Jumat, Maret 29, 2024

Menyoal Delapan Guru Besar yang Dipermasalahkan Bawaslu

Hasbi Rofiqi
Hasbi Rofiqi
Pegiat Indonesia Voters Institute. Peneliti pada Center for Election and Political Party FISIP UI.

Pada akhir bulan Desember 2017 yang lalu, Bawaslu Provinsi Sulawesi Selatan melakukan investigasi terhadap beberapa guru besar dari berbagai perguruan tinggi. Penyelidikan tersebut terkait dugaan pelanggaran asas netralitas yang dilakukan oleh delapan guru besar karena menghadiri kegiatan yang diselenggarakan oleh salah satu pasangan bakal calon gubernur–wakil gubernur Sulsel.
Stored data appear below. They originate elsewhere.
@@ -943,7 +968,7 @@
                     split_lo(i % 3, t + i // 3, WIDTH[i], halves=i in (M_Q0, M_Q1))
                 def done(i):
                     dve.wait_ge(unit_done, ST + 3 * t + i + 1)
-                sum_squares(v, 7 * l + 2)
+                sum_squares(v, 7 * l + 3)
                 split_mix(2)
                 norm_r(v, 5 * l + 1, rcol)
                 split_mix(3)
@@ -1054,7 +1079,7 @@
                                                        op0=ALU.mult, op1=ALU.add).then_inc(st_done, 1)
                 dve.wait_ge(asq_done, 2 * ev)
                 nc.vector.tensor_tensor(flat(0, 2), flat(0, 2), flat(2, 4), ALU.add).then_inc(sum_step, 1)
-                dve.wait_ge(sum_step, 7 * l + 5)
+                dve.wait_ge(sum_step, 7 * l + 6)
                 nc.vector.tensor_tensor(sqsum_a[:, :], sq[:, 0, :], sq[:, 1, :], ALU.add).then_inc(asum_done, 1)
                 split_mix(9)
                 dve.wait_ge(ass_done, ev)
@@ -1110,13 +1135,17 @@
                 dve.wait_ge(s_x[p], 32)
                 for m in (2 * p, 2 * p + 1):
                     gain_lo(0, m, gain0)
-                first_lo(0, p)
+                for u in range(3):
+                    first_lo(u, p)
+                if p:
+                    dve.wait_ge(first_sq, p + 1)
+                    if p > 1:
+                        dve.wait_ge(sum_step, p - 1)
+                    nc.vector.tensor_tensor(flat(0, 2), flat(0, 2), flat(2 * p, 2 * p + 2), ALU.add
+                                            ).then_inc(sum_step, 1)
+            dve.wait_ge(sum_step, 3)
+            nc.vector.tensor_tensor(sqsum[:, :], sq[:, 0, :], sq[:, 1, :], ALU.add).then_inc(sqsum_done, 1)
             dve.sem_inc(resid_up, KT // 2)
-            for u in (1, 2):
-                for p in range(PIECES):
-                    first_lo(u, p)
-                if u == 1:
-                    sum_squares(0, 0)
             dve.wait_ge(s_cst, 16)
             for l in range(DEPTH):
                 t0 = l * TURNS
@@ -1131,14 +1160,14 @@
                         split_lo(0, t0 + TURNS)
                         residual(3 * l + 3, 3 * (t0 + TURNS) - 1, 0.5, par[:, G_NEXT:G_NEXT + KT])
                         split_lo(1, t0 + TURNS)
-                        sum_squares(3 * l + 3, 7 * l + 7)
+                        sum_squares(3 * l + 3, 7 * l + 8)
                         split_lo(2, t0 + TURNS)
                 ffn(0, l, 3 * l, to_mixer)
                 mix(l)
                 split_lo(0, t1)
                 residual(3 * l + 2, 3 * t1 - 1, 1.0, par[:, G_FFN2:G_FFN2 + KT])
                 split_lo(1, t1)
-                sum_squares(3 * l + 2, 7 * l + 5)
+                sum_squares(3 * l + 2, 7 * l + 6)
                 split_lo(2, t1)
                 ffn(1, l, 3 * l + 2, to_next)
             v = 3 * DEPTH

Bawaslu daerah kemudian menyimpulkan bahwa delapan guru besar tersebut telah melanggar asas netralitas sebagai Aparatur Sipil Negara (ASN) dalam pilgub Sulsel. Kesimpulan tersebut didapat setelah melakukan pemanggilan dan investigasi. Hasil simpulan diteruskan ke Komisi Aparatur Sipil Negara untuk ditindaklanjuti.

Selama ini kampus dan para guru besarnya dianggap sebagai sumber pengetahuan, pemilik otoritas keilmuan, lambang intelektualitas dan bila meminjam istilah Plato mereka ini adalah kelompok yang sudah mencapai level virtue. Namun mereka harus menghadapi kenyataan bahwa para guru besar tersebut harus mendapatkan “pengadilan” oleh Bawaslu.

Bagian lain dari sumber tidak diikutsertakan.